Mi chiedo un po' perplesso quale debba essere considerata la lingua madre di questa bambina, dato che la madre mi pare sia straniera ma non certo araba, e le chiedo: «Quante lingue sai?».
Risponde pacifica: «Cinque: papà è egiziano, mamma romena, io sono italiana e a scuola studio l'inglese e lo spagnolo». Non le chiedo ovviamente di che religione sia – i corsi hanno volutamente sia docenti sia allievi di qualsiasi credo – ma la mamma porta un foulard: probabilmente si è convertita all'islam per compiacere il marito, oppure per convinzione... Altre non lo hanno fatto e i figli imparano a rispettare e forse a seguire in qualche forma le fedi di entrambi i genitori.
Anche questa è l'Italia multiculturale, in cui i giovani che pur restano musulmani condividono molti aspetti tipici della nostra mentalità. Si stanno mobilitando contro i matrimoni forzati, come nel resto d'Europa. Se osano sollevare il problema a livello pubblico è perché nelle famiglie lo stanno già superando: non sempre e non tutti, ovviamente, ma è una realtà che non andrebbe trascurata.

È questo che ha consentito la nascita di Yalla Italia! (Dai, andiamo Italia!), supplemento mensile che ormai da due anni esce con il settimanale Vita. Vengono da Egitto, Giordania, Iran, Kashmir, Marocco, Palestina, Siria, Tunisia... e sono in maggioranza ragazze. Maturati in fretta, abituati a dar conto della loro identità multipla fin da quand'erano piccoli («Come mai non mangi il prosciutto? Sei allergico o cosa? », «Tuo nonno ha la macchina o va in giro in cammello?»...), hanno molte cose da dire e soprattutto un ruolo da giocare.

Se ne sono accorti in America prima che da noi. Non solo, infatti, a Yalla Italia! hanno dato spazio l'Herald Tribune e il New York Times, ma parecchi di loro e dei membri dell'Associazione Giovani Musulmani d'Italia sono già stati negli Usa, su invito del Dipartimento di Stato, per poter conoscere la realtà delle comunità musulmane statunitensi.

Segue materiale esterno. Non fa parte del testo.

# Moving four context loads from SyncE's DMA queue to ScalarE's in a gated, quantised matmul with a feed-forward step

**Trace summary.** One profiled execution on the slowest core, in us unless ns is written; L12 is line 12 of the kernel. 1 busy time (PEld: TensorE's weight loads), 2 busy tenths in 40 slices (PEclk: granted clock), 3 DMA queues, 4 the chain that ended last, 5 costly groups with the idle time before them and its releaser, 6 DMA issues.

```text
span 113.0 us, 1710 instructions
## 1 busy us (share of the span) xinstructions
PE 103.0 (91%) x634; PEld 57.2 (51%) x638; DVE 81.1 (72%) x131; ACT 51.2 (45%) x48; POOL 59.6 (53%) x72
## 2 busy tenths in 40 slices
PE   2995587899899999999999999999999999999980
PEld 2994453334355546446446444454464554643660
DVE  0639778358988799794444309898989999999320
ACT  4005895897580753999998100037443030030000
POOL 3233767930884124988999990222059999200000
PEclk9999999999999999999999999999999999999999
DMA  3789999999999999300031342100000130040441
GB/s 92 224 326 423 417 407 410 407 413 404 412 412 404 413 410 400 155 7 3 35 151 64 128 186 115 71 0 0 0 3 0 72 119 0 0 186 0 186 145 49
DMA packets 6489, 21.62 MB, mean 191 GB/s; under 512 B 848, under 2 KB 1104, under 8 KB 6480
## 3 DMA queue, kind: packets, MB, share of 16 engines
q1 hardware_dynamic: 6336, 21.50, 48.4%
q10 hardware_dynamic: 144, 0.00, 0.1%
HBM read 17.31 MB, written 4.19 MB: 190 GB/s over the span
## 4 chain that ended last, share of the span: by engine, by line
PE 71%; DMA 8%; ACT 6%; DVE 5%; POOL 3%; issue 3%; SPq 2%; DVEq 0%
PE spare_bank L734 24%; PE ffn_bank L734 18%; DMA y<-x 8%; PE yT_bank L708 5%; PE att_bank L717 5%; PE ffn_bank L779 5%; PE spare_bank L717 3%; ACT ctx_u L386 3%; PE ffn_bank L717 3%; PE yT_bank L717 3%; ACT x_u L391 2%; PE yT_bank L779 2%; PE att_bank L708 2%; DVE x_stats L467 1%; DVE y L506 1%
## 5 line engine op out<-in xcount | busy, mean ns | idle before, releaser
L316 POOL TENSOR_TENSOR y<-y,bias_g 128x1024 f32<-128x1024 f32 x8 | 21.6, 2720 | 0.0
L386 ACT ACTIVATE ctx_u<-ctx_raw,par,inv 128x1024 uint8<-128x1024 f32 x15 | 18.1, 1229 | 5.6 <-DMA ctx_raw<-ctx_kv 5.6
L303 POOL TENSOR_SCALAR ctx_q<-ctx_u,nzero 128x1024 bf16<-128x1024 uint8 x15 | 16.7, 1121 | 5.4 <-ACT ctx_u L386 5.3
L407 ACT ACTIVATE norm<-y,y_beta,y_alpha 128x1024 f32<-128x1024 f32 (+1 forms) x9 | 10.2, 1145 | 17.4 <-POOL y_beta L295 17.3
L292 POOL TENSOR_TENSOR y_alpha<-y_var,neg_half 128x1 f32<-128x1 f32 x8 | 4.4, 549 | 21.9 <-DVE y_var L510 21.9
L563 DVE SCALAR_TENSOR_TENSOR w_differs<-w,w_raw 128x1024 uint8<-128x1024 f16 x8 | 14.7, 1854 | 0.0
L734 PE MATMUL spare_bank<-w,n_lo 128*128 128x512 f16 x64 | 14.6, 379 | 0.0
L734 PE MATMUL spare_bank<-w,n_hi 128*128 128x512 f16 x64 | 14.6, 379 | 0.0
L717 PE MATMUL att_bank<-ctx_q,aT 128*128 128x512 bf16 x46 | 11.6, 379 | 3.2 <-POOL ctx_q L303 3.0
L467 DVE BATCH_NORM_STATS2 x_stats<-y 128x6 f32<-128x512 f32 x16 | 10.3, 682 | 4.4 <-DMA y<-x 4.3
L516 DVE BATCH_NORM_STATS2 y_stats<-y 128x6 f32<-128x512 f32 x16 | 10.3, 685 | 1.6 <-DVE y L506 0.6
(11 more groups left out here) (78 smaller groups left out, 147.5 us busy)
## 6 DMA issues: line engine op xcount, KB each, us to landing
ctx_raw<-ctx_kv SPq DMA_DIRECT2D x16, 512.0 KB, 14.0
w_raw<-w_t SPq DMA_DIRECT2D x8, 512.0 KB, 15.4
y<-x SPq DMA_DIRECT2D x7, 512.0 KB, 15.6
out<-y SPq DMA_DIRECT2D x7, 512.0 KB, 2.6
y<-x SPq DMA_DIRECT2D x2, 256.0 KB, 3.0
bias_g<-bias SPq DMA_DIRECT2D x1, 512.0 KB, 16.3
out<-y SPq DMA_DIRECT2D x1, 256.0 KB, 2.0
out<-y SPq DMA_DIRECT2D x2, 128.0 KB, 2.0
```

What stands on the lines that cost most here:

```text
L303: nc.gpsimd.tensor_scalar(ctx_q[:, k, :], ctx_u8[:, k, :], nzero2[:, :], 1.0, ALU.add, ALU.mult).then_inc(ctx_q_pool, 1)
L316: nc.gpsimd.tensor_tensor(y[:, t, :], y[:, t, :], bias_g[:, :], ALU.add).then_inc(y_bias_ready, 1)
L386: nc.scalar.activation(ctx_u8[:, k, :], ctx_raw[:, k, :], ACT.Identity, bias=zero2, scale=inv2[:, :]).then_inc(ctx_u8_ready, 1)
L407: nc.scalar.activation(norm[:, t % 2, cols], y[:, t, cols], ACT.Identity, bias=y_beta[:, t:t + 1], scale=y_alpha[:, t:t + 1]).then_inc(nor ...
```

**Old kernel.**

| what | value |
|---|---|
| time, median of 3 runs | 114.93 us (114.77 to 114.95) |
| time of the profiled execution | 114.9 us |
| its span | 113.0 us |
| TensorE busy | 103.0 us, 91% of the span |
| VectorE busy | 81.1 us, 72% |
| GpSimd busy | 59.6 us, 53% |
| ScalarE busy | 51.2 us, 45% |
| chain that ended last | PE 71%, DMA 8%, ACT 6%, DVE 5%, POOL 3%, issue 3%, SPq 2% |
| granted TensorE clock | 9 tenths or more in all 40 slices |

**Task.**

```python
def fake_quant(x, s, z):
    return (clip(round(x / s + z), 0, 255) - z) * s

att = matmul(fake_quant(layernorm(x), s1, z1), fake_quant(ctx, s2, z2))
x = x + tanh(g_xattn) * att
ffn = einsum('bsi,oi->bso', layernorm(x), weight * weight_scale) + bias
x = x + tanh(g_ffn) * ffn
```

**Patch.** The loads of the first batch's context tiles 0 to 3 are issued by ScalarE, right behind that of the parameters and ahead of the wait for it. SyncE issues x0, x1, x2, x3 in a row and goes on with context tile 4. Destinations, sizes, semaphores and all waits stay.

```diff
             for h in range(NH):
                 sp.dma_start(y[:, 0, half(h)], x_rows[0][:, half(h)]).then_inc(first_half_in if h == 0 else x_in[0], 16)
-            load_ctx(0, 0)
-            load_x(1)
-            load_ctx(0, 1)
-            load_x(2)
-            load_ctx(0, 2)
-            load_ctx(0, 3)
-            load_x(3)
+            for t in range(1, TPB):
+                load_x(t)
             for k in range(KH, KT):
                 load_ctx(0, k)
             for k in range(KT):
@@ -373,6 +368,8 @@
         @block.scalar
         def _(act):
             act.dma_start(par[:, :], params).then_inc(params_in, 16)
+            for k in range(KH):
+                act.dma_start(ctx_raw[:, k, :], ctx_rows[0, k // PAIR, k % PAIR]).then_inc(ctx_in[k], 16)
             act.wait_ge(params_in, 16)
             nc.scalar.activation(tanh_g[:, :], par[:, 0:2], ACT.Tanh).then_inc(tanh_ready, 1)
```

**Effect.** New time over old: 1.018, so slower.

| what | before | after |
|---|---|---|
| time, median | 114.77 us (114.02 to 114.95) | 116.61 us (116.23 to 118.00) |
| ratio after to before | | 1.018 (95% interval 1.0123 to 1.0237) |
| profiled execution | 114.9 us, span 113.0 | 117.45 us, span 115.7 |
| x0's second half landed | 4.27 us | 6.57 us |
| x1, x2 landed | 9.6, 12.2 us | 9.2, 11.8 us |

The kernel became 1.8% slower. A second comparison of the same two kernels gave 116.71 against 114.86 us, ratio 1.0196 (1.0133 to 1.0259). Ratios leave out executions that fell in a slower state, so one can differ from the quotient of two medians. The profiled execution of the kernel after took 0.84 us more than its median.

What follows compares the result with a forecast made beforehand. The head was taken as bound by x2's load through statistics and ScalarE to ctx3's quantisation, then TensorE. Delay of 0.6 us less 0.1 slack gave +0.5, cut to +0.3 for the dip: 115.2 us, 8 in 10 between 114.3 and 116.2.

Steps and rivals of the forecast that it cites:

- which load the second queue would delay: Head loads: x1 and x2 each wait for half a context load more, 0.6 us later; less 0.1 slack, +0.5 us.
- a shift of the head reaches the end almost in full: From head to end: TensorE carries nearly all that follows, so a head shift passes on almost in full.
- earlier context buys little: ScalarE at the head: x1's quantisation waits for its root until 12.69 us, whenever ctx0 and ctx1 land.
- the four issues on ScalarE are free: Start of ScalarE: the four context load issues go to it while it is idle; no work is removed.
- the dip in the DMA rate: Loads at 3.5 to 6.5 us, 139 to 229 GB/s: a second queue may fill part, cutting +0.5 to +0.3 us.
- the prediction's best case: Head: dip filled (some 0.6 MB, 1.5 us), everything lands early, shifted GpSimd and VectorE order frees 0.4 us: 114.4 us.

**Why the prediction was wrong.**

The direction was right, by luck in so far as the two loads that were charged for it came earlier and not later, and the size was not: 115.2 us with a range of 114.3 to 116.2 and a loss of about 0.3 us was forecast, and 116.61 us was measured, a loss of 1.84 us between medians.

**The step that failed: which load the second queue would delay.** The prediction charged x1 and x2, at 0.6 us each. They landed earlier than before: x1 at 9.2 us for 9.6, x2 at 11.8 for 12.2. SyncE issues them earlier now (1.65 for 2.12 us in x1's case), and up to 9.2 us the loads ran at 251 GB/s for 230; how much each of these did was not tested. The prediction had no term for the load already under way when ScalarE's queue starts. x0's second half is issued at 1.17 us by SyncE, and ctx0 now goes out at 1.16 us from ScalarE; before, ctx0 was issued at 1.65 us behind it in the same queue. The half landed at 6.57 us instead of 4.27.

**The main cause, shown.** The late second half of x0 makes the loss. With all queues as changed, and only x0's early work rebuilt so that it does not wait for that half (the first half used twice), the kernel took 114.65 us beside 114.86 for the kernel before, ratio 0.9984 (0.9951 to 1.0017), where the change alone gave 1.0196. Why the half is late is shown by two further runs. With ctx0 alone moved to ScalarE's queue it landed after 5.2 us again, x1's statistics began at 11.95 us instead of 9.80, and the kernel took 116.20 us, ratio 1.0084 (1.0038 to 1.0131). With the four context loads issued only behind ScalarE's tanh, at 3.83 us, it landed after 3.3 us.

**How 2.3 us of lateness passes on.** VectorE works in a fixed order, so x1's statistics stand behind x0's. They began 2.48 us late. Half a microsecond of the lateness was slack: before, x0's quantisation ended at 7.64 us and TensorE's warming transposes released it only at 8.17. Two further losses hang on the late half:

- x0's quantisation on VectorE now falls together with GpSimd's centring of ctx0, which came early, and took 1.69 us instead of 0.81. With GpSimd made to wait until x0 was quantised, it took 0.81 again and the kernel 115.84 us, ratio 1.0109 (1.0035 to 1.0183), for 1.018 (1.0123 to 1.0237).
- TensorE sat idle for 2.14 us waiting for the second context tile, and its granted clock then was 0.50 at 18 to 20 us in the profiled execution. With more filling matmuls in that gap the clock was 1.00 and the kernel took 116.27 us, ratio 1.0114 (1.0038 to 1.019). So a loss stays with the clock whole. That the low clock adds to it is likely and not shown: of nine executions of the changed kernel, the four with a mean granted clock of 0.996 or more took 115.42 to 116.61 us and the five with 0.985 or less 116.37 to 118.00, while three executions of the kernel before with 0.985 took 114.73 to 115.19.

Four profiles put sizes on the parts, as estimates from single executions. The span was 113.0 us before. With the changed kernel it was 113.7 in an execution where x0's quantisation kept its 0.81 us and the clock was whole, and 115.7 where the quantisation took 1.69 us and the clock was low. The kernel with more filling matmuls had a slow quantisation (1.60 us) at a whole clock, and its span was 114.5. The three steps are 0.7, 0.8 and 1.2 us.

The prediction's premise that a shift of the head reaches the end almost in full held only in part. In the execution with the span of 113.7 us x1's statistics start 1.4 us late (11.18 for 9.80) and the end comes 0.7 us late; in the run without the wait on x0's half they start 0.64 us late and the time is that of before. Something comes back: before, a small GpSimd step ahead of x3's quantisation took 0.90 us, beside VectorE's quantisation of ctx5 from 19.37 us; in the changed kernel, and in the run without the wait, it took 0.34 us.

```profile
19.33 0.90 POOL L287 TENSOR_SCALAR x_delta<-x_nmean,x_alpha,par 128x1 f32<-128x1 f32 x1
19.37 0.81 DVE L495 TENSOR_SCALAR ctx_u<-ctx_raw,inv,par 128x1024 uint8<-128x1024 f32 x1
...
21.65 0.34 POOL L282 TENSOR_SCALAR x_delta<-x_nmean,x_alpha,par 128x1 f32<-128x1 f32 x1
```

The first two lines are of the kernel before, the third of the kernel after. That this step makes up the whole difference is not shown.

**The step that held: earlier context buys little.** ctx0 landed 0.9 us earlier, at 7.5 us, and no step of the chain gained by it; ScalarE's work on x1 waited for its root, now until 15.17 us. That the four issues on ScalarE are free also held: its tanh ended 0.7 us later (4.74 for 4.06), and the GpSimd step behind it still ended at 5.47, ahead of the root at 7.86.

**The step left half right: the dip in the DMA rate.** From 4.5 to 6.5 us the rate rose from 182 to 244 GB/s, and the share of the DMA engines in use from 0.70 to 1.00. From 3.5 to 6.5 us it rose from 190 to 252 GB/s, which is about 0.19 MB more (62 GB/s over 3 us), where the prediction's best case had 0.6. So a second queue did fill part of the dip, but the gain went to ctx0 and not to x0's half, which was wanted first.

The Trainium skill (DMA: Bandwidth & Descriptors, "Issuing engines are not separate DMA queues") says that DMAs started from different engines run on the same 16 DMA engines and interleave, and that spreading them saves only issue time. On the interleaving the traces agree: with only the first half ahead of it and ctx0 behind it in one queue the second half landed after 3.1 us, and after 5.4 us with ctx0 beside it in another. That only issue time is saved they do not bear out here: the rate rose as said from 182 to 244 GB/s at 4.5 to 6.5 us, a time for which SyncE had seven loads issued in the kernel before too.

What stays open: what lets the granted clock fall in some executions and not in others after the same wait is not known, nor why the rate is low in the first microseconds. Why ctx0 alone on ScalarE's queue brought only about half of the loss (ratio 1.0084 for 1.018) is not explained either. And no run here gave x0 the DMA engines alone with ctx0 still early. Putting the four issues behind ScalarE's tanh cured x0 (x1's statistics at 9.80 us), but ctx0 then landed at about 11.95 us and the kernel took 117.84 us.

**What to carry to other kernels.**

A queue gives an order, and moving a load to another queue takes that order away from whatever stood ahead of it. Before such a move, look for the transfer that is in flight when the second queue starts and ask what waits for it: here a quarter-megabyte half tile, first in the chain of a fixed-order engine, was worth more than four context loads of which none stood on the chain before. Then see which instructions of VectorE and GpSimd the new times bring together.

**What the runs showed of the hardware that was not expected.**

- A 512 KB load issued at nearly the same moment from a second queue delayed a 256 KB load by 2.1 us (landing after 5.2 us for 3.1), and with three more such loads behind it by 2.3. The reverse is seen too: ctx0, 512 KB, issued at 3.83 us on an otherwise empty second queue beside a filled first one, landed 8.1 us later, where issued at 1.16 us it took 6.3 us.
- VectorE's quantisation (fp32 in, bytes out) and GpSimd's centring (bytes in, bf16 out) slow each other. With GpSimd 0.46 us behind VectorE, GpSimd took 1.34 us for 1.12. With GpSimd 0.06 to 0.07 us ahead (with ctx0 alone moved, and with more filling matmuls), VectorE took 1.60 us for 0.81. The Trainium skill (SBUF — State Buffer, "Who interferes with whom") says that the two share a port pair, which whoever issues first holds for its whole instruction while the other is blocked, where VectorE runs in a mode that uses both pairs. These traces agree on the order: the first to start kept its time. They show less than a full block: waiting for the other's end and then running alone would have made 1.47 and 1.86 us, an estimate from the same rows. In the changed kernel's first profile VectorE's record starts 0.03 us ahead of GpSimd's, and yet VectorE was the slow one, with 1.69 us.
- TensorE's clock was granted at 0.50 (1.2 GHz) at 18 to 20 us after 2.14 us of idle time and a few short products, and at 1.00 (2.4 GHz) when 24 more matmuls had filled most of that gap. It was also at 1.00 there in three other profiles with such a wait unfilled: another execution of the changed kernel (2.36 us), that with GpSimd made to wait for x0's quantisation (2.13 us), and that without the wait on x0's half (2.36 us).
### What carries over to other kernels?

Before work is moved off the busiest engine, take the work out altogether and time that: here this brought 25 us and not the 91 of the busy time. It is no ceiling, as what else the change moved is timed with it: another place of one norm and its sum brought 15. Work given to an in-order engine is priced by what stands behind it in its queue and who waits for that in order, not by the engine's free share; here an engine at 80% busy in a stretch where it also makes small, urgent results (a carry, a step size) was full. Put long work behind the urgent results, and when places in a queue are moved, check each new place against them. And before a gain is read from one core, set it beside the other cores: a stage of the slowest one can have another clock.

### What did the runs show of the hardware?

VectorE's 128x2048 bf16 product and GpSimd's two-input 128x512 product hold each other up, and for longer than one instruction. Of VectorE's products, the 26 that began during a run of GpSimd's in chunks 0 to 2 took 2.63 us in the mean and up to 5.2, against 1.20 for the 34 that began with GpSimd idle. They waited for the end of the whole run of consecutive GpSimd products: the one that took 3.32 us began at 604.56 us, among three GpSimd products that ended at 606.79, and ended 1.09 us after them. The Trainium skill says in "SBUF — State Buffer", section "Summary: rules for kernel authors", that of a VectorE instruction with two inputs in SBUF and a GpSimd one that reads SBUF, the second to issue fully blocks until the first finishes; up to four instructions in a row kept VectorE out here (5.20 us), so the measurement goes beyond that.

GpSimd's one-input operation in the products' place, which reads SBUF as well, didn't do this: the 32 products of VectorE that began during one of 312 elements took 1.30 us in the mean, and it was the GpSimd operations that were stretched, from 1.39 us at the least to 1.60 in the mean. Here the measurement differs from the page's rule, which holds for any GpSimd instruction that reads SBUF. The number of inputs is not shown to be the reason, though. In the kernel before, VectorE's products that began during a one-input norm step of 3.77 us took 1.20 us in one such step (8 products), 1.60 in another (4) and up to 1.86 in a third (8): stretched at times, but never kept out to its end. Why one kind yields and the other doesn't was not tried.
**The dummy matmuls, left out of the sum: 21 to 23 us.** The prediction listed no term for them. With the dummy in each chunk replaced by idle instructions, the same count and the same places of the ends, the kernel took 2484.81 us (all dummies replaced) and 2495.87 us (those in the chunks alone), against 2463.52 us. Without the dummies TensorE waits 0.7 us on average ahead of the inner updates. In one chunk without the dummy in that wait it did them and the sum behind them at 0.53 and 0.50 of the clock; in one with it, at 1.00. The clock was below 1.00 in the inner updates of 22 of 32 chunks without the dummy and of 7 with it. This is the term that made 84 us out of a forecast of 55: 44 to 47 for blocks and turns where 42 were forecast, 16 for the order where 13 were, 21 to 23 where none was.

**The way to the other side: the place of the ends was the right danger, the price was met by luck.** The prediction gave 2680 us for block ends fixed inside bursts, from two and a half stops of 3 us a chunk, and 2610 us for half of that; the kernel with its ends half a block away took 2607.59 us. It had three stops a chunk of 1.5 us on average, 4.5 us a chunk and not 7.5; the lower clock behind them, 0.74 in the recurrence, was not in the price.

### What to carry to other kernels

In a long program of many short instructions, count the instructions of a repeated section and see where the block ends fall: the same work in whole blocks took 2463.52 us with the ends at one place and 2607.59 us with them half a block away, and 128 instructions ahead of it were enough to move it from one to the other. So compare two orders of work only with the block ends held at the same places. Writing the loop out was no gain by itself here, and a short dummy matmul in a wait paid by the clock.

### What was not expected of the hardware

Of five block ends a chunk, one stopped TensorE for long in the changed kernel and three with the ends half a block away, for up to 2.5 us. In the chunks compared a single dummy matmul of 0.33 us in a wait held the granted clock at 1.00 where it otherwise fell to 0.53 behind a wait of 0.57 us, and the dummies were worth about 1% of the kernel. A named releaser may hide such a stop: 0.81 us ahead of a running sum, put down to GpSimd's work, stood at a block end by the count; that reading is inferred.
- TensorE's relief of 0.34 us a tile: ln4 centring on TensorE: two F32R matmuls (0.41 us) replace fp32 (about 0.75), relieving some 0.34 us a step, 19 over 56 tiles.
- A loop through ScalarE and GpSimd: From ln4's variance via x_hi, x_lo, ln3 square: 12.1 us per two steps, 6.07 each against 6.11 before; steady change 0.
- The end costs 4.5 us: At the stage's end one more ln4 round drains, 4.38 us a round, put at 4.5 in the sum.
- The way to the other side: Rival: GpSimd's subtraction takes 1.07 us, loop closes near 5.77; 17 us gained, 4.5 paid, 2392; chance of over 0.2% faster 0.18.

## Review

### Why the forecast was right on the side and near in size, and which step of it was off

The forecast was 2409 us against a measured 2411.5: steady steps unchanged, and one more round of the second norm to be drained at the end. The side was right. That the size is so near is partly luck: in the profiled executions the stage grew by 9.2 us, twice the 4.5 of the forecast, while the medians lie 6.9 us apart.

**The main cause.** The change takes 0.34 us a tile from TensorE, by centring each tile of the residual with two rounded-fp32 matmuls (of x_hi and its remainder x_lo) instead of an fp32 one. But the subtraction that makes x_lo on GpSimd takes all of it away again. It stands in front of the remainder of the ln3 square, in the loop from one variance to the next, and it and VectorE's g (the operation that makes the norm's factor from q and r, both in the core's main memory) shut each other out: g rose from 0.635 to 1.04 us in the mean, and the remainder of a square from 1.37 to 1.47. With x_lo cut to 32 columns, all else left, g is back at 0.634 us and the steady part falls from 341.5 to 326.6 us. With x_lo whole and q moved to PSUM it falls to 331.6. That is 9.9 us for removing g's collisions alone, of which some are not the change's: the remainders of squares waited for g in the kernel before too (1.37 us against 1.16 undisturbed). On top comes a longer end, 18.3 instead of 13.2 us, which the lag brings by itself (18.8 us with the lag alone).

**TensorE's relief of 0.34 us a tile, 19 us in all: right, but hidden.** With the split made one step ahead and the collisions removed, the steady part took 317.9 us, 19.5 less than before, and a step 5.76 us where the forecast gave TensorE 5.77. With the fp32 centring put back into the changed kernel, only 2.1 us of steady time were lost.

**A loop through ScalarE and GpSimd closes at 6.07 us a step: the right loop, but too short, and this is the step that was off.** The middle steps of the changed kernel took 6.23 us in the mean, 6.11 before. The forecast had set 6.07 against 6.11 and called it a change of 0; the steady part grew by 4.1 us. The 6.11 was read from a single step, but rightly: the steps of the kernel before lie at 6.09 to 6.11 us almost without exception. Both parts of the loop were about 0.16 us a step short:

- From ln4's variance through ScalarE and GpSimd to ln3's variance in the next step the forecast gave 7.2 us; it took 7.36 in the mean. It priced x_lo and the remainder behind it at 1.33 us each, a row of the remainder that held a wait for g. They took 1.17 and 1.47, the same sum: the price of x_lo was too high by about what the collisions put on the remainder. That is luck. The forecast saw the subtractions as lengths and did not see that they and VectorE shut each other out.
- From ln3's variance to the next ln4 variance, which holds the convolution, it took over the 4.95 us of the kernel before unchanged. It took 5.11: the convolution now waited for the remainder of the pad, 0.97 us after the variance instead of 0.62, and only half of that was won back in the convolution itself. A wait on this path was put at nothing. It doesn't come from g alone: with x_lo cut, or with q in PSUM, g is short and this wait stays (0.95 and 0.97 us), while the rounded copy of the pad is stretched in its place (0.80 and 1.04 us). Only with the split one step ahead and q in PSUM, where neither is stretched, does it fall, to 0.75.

Dal 2006 partecipano regolarmente alla cerimonia che il 30 gennaio di ogni anno commemora la partenza dei treni dalla Stazione centrale di Milano diretti ai campi di sterminio nazisti. Esprimono così la loro partecipazione al ricordo di un evento tragico che ha colpito non solo gli ebrei ma tutta la città di Milano.
Durante la crisi di Gaza, nella redazione di Vita, hanno voluto incontrare loro coetanei ebrei italiani (molti dei quali originari dei paesi del Nordafrica) per dire il proprio dolore e ascoltare quello degli altri. Gesti semplici, poco clamorosi, ma carichi di un'umanità più ricca e variegata di quanto ci ostiniamo a credere, danno un enorme rilievo a singoli fattidi cronaca certamente preoccupanti ma paragonabili al classico fragore dell'albero che cade nel silenzio di una foresta che cresce.